At one point, the mystified Beale wrote, “Richard…. What is that white stuff? It looked like it was going to be yoghurt. It finally dawned on me what it was after staring at it. It was a mixture between the Baaji [bhaji] custard and the Mustard sauce.

“It reminded me of my first week at university. I had overheard that you could make a drink by mixing vodka and refreshers. When I attempted to make the drink in a big bowl it formed a cheese Richard, a cheese.

“That cheese looked a lot like your baaji-mustard,” Beale wrote in his letter, which has been circulated around the world and praised for its pointedness and humour.

The London-based passenger has since received a call from Branson inviting him to come to the airline’s catering house next month to help select the food on future Virgin flights, the Daily Telegraph reported Thursday quoting an airline spokesman.

“While we investigated his complaint seriously, and following Richard Branson’s phone call we’ve invited him to our catering house to select the next range of meals and wines we serve on board,” the Virgin Atlantic spokesman said.

“It is worth noting, though, that the passenger was given the option of a Western-style meal but chose the Indian menu instead.

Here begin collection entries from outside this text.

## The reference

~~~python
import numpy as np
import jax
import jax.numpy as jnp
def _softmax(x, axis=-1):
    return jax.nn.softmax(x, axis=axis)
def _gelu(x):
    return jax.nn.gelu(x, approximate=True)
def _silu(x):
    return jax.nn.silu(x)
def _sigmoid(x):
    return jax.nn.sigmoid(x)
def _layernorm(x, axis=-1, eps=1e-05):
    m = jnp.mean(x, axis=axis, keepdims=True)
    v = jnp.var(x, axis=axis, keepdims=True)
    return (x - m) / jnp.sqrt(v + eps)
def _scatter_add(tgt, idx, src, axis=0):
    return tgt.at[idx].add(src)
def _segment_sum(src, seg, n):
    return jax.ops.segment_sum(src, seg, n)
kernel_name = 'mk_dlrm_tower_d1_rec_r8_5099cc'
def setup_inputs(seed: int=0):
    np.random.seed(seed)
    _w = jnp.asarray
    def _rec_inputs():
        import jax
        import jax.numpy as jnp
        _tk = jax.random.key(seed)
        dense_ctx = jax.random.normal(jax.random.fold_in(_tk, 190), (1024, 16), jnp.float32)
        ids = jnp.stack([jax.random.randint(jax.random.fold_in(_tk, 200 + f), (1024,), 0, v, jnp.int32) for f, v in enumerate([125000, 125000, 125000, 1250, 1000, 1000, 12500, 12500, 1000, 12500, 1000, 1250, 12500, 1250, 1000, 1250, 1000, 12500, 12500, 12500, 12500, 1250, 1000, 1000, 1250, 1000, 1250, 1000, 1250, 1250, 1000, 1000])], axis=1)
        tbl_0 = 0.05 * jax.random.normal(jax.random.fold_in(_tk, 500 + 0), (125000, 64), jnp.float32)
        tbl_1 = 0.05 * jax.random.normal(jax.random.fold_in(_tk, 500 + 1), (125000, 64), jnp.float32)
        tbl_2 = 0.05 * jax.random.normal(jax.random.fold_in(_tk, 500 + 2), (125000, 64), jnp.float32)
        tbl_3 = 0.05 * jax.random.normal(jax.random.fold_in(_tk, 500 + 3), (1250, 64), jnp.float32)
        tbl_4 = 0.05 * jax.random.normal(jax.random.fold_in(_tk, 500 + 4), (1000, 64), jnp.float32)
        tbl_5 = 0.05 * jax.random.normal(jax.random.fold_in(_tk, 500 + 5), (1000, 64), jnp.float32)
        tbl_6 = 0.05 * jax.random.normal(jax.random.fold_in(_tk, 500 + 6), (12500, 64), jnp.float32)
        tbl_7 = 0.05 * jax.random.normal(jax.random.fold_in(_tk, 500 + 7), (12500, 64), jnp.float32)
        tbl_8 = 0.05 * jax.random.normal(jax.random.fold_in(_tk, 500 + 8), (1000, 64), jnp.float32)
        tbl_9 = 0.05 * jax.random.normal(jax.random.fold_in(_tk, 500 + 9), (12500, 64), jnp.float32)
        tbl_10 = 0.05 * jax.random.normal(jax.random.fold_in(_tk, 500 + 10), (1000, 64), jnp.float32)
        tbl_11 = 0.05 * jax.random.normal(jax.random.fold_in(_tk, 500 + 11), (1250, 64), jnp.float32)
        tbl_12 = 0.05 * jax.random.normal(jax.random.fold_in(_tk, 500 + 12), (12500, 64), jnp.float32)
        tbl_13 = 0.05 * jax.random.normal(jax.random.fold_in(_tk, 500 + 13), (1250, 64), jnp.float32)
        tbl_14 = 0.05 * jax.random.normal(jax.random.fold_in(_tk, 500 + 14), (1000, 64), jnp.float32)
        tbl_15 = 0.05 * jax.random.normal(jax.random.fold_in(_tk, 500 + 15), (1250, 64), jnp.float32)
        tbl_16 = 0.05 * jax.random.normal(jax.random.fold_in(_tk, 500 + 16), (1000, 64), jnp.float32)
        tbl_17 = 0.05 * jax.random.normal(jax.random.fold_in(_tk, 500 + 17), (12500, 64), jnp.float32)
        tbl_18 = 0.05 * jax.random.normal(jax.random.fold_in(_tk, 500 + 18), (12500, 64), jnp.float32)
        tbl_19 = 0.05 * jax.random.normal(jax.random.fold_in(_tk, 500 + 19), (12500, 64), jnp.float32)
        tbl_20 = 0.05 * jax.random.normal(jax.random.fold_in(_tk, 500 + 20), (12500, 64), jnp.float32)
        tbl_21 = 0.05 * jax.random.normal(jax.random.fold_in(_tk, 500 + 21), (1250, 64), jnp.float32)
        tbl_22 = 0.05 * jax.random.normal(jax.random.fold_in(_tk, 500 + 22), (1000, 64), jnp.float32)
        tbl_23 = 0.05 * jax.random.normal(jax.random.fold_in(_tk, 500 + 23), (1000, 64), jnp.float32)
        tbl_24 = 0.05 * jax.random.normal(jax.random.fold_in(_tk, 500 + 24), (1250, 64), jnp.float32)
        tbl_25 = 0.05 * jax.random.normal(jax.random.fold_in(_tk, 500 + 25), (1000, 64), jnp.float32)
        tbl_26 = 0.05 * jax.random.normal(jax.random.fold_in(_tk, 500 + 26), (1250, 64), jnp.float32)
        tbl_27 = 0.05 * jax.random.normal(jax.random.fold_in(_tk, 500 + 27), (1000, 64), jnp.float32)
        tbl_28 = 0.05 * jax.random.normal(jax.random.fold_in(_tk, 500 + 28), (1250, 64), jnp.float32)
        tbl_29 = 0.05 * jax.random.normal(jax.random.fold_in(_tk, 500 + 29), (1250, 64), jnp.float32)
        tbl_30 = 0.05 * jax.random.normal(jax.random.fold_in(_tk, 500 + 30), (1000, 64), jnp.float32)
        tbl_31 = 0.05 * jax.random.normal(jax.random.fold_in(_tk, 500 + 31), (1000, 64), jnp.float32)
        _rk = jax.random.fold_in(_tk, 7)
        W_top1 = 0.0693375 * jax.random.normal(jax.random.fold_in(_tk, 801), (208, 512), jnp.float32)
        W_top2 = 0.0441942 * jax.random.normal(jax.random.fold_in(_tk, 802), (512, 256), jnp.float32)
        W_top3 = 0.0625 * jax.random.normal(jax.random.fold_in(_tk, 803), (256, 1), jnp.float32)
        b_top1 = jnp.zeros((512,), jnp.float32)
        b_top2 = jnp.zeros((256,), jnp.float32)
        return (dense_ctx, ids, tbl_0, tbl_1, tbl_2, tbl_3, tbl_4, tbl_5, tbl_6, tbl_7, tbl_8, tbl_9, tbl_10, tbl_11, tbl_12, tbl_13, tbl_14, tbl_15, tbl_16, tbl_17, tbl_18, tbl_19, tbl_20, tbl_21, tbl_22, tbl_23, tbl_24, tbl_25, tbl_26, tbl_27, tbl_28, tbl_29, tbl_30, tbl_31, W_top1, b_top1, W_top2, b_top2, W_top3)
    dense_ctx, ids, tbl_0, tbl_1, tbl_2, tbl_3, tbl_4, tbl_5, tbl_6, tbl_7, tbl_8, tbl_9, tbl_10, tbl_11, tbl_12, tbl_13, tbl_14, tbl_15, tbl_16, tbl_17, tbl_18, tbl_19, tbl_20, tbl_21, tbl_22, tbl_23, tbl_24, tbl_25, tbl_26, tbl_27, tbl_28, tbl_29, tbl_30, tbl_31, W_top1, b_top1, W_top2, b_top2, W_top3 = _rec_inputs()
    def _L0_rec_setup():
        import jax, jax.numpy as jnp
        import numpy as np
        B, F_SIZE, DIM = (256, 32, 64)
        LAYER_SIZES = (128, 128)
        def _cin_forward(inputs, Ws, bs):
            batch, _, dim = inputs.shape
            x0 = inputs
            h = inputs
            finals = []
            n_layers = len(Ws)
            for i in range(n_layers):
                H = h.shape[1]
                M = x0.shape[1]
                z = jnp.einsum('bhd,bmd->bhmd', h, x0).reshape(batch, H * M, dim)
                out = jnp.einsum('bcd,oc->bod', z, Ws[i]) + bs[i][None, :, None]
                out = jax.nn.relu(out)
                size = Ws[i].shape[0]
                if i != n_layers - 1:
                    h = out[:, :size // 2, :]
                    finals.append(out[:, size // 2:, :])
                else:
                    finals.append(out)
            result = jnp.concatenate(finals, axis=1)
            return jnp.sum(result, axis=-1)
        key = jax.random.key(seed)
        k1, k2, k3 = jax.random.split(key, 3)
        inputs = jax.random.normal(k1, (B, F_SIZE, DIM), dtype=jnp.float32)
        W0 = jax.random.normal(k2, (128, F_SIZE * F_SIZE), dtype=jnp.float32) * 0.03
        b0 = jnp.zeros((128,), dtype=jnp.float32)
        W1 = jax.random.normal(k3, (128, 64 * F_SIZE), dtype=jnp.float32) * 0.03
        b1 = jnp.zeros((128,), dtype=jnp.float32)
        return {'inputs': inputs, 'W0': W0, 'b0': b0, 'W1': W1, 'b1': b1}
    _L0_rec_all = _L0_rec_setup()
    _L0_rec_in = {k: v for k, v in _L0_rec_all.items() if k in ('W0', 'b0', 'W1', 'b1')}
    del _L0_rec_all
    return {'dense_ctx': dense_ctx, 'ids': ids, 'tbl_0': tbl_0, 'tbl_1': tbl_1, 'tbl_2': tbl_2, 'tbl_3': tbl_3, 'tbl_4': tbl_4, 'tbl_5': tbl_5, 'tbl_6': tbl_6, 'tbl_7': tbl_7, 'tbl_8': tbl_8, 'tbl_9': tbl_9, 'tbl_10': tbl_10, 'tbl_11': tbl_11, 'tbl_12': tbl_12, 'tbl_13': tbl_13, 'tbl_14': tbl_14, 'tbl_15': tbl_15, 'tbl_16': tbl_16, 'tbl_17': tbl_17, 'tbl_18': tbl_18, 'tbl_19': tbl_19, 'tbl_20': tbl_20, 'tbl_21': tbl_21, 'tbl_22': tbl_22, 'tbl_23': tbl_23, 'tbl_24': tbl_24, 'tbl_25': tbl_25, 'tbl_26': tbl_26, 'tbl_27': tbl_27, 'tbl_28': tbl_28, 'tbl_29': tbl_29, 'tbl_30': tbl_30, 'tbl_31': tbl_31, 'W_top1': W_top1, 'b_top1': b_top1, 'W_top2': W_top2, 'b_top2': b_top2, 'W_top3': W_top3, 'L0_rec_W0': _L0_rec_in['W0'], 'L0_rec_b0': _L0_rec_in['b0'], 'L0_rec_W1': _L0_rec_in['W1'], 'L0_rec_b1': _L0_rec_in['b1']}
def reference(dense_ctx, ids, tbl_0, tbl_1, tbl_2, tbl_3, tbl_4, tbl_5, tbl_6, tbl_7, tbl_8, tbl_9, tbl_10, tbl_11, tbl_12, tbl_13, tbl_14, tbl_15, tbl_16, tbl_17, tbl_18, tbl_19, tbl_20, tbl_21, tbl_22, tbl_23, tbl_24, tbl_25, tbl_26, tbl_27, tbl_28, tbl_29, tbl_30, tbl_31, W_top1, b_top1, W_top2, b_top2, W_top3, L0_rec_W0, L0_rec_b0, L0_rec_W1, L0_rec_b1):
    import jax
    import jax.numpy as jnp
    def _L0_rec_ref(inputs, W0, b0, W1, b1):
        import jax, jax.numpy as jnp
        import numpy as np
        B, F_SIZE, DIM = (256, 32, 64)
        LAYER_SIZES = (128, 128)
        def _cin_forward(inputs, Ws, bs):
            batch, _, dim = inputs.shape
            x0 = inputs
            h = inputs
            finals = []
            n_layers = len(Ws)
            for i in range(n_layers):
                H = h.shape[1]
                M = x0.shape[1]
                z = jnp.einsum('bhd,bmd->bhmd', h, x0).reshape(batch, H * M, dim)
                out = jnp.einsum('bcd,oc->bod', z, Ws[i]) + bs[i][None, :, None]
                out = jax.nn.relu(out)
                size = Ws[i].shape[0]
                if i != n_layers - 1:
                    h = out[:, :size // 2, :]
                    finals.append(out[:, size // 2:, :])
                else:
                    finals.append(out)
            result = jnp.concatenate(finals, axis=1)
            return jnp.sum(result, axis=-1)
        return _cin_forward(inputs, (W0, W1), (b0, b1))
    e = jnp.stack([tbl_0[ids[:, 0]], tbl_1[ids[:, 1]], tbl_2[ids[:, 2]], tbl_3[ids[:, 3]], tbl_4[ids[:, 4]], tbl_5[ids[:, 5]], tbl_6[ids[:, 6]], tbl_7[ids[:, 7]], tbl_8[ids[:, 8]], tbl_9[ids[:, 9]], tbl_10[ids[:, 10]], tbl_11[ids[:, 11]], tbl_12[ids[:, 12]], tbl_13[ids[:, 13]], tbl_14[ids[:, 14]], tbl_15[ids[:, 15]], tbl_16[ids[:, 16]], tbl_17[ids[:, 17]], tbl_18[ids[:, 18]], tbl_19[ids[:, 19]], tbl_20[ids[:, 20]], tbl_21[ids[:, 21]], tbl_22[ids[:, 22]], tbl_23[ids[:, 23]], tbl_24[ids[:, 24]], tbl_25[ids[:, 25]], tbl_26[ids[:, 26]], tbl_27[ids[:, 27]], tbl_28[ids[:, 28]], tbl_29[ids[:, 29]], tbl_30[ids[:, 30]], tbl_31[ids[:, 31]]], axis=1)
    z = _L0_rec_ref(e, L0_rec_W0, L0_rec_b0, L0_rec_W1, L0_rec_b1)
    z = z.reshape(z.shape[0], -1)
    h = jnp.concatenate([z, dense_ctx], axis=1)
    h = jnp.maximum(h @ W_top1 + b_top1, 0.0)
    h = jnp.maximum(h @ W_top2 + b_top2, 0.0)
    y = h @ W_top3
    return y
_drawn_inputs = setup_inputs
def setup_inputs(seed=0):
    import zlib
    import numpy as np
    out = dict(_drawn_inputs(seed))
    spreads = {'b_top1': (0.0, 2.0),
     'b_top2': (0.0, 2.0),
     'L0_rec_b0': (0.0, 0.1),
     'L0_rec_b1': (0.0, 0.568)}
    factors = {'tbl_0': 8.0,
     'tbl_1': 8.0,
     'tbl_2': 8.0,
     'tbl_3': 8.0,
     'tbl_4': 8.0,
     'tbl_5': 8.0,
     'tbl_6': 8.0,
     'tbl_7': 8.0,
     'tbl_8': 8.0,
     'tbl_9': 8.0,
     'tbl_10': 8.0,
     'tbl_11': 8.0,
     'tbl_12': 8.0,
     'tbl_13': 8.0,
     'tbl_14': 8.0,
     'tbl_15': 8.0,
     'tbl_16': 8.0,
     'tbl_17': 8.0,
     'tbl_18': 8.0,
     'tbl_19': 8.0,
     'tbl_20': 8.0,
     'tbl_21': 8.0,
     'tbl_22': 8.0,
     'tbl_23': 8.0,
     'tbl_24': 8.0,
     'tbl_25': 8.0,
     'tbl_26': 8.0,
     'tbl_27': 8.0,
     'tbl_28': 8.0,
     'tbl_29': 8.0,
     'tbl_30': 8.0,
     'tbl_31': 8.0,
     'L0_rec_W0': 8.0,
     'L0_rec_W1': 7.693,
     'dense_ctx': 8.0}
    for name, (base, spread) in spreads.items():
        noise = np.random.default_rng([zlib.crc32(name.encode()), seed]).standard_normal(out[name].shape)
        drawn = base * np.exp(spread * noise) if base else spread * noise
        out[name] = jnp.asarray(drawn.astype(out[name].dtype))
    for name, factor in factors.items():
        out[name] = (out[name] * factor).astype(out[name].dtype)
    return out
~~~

We hope he takes us up on our offer to have his say on what food should be served,” he said.

Virgin Atlantic’s “award-winning food” is very popular on its Indian routes, he added.

Elsewhere in his letter, Beale says, “I know it looks like a baaji but it’s in custard Richard, custard. It must be the pudding. Well you’ll be fascinated to hear that it wasn’t custard. It was a sour gel with a clear oil on top.”

Beale accused the corporation of serving “dessert with peas”, and “two yellow shafts of sponge” in what he described as a “culinary journey of hell”.